Не успел он натешиться своими горделивыми мыслями, как нахлынуло разочарование: в центре одного из салонов, в центре всеобщего внимания, в центре мироздания, если на то пошло, появляется человек, который оказывается – ни мало ни много – Рудольфом Нуриевым. Вот невезуха: только почувствуешь себя монголом-завоевателем – невозмутимым, властным, жестоким, – готовым явить миру ничтожную сущность этих безупречно цивилизованных людишек, как тут же наткнешься на Нуриева, который явился из уж вовсе забытых богом уголков, из утонувшего в грязи жалкого башкирского городишка, и вознесся до неслыханных высот – ослепительный, демонический, настоящий варвар-обольститель. Все стараются подойти к нему поближе, встретиться с ним взглядом, Елена явно им очарована. Эдуард же, со злым лицом, идет прочь, выходит в другой салон и скрывается в туалете, где развешаны вставленные в рамки рисунки Дали, посвященные Татьяне Либерман.
А вот и сама Татьяна: с чисто славянской, в меру наигранной экспансивностью она радостно устремляется навстречу двум чудесным детям. Уже немолодая, но все-таки моложе Лили Брик и несравненно лучше сохранившаяся. Вовремя эмигрировала, и стала во Франции одной из самых выдающихся красавиц двадцатых годов.

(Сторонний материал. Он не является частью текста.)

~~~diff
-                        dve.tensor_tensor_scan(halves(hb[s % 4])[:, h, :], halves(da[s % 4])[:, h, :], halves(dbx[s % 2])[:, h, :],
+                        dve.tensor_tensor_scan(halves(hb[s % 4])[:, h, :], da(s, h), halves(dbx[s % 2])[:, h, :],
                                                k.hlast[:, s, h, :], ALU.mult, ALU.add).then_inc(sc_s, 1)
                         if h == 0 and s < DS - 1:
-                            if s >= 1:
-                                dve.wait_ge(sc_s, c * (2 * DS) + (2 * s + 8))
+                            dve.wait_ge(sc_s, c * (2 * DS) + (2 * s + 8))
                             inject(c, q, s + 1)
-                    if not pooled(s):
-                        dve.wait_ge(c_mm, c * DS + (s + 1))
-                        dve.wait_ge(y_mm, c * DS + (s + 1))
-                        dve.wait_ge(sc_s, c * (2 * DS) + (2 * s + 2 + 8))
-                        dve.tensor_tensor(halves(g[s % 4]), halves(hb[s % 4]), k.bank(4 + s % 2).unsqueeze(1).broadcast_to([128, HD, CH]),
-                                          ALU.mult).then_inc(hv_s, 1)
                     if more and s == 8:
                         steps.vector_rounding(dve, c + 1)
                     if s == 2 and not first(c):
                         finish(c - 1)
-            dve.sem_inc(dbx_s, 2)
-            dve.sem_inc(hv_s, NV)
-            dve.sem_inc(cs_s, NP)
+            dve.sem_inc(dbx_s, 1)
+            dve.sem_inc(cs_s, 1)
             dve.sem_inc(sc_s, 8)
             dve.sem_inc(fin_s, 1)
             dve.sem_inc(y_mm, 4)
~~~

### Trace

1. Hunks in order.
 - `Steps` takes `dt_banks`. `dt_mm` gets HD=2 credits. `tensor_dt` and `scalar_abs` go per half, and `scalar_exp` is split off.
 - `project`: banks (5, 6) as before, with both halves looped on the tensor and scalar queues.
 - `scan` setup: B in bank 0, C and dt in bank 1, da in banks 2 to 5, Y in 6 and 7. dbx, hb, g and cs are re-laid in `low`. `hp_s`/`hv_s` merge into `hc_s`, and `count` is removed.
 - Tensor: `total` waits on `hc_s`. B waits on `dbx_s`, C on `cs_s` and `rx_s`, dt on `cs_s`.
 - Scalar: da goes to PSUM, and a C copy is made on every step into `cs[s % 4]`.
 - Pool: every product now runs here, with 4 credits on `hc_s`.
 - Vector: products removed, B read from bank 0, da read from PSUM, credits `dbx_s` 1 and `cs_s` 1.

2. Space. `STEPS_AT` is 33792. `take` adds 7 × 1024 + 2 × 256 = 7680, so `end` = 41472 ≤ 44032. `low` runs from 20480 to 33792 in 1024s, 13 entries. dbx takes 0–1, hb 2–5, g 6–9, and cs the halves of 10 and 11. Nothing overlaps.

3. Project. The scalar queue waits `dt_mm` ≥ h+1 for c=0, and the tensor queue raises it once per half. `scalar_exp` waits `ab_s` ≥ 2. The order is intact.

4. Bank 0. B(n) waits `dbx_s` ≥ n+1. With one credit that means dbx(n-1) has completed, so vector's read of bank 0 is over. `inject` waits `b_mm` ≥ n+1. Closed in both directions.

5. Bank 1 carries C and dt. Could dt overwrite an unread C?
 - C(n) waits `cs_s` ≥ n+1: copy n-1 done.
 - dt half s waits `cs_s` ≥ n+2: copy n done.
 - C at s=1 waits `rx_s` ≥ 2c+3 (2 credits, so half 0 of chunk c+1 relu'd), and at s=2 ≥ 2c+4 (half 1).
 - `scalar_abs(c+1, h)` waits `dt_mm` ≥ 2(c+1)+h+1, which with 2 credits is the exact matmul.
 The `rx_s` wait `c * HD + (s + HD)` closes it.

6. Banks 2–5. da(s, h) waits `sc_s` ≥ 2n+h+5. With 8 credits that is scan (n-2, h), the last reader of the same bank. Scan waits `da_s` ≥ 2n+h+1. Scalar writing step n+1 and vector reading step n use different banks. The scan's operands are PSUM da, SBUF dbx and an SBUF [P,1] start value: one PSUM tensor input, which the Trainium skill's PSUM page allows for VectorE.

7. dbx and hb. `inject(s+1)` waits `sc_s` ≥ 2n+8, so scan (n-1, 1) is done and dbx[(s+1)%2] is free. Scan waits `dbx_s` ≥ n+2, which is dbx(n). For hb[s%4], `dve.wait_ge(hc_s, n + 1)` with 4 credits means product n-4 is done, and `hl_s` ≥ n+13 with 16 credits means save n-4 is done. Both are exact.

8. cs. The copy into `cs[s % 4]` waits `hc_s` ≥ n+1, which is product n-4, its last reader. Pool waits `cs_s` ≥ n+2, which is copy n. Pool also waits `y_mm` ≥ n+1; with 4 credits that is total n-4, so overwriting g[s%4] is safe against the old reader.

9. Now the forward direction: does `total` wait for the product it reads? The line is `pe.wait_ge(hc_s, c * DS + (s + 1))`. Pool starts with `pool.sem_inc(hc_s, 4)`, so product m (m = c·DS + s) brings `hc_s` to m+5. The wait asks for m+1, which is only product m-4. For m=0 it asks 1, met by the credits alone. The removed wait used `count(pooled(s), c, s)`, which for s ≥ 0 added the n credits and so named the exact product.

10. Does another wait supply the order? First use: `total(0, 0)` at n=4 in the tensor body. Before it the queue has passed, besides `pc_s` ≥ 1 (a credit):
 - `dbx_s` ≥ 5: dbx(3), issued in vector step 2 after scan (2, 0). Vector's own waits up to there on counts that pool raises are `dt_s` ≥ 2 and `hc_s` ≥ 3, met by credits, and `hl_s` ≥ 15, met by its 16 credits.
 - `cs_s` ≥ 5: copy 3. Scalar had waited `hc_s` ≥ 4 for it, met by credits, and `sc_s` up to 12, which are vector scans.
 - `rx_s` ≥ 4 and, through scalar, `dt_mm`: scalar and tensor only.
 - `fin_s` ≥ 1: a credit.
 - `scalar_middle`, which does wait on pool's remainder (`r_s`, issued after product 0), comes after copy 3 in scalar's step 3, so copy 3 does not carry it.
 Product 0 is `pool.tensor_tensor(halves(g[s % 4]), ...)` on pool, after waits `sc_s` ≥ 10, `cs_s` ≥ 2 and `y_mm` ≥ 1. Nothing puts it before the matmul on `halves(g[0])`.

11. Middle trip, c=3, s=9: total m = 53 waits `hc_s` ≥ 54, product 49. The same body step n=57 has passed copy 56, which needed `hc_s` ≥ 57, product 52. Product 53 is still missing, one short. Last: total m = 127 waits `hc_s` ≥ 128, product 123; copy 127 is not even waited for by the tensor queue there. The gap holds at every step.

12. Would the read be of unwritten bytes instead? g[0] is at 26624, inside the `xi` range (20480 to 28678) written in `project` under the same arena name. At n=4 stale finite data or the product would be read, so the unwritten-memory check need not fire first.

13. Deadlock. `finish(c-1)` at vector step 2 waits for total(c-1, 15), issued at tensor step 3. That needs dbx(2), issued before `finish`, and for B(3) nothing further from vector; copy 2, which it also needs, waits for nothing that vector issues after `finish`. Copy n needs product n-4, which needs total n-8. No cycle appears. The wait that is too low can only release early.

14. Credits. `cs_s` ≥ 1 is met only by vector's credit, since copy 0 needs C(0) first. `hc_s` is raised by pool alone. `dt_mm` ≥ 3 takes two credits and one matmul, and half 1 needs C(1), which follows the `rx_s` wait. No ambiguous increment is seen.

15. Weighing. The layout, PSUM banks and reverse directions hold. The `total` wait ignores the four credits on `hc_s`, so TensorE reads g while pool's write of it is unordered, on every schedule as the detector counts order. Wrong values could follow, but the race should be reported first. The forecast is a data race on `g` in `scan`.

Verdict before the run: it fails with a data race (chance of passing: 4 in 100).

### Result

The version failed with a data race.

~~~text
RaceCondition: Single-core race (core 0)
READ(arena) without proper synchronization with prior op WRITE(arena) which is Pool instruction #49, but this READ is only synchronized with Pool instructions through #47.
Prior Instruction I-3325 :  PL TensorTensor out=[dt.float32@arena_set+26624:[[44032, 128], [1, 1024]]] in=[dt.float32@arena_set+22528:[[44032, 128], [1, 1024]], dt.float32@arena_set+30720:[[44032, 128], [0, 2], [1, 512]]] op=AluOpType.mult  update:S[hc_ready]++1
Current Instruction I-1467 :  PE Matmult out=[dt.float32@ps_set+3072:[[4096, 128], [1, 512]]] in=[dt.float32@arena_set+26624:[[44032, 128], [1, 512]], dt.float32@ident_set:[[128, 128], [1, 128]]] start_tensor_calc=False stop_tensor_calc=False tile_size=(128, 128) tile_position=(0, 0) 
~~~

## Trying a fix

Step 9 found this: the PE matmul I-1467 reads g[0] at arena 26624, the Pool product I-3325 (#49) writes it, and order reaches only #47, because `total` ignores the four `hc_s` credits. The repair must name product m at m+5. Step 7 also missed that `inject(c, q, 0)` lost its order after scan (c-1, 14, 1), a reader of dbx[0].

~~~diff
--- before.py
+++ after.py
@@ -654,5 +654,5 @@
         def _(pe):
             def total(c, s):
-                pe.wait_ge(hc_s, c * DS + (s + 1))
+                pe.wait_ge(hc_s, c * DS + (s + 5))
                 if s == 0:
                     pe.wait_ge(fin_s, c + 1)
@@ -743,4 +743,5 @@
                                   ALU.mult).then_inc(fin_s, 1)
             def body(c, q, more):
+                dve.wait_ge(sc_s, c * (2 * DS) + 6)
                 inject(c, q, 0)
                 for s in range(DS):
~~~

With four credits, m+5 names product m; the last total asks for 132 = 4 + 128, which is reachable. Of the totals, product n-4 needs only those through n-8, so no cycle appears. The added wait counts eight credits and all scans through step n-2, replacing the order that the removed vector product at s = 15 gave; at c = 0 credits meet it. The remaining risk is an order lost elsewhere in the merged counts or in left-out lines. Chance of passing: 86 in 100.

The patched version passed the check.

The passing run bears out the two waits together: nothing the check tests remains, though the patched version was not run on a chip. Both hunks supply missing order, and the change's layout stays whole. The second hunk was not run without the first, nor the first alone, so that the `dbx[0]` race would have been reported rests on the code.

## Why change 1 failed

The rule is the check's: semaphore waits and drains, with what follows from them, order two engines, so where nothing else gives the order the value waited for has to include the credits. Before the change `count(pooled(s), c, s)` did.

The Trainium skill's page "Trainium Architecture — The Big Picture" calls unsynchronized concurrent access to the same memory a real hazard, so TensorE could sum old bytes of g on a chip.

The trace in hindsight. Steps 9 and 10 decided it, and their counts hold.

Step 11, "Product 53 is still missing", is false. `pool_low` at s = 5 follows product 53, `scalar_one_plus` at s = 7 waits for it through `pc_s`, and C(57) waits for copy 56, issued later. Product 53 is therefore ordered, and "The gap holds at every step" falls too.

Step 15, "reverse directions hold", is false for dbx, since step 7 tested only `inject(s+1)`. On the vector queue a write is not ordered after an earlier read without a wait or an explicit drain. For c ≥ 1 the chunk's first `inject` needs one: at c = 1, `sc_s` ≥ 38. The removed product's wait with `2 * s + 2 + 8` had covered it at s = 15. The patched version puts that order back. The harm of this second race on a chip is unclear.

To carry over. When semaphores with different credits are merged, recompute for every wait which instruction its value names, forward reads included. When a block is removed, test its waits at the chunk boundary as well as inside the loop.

Сигарета в мундштуке, прическа а-ля Луиза Брукс[20]– легкий налет эксцентричности в стиле времен Скотта Фитцджеральда и повального увлечения джазом. Вышла замуж за французского аристократа, муж погиб на фронте, следующий брак – с украинским предпринимателем Алексом Либерманом, с которым Татьяна уехала в Нью-Йорк, где он стал арт-директором издательского дома Conde Nast, или, проще говоря, журналов Vogue и Vanity Fair – если называть только флагманские корабли его флотилии. Находясь на этом командном посту тридцать лет, Алекс – не без помощи жены – создает и разрушает карьеры фотографов, манекенщиц и даже артистов, в принципе чужих в мире моды. Это они раскрутили Бродского, раскрывает Татьяна секрет, беседуя с молодой четой Лимоновых. Когда он покидал СССР, ему, бедняжке, хватило здравого смысла не уехать в Израиль, однако по чьему-то дурацкому совету он принял приглашение Университета Энн-Арбор, где рисковал похоронить себя заживо, затерявшись в толпе профессоров русской литературы в вязаных жилетах и с вечной трубкой в зубах, – жуткая судьба, из лап которой Либерманы буквально вырвали поэта, вернув его в Нью-Йорк и познакомив со своими друзьями. «И вот теперь вы видите…» – произнесла она, указывая на только что пришедшего Бродского: как всегда явившись позже всех, как всегда в поношенном пиджаке и мятых брюках, взлохмаченный, подчеркнуто рассеянный, однако внимательно слушающий, что говорит ему огромная, величественная девица, о которой Елена ему шепнула, что это манекенщица Верушка. Встретившись взглядом с хозяйкой дома, поэт, как элегию, посвящает ей улыбку, мягкую, одобрительную и слегка раболепную, отмечает жестокий Эдуард. Потом, узнав стоящих рядом с ней двух русских, он поднимает в их сторону бокал, словно говоря: «Удачи, дети мои, вы попали туда, куда нужно, теперь действуйте».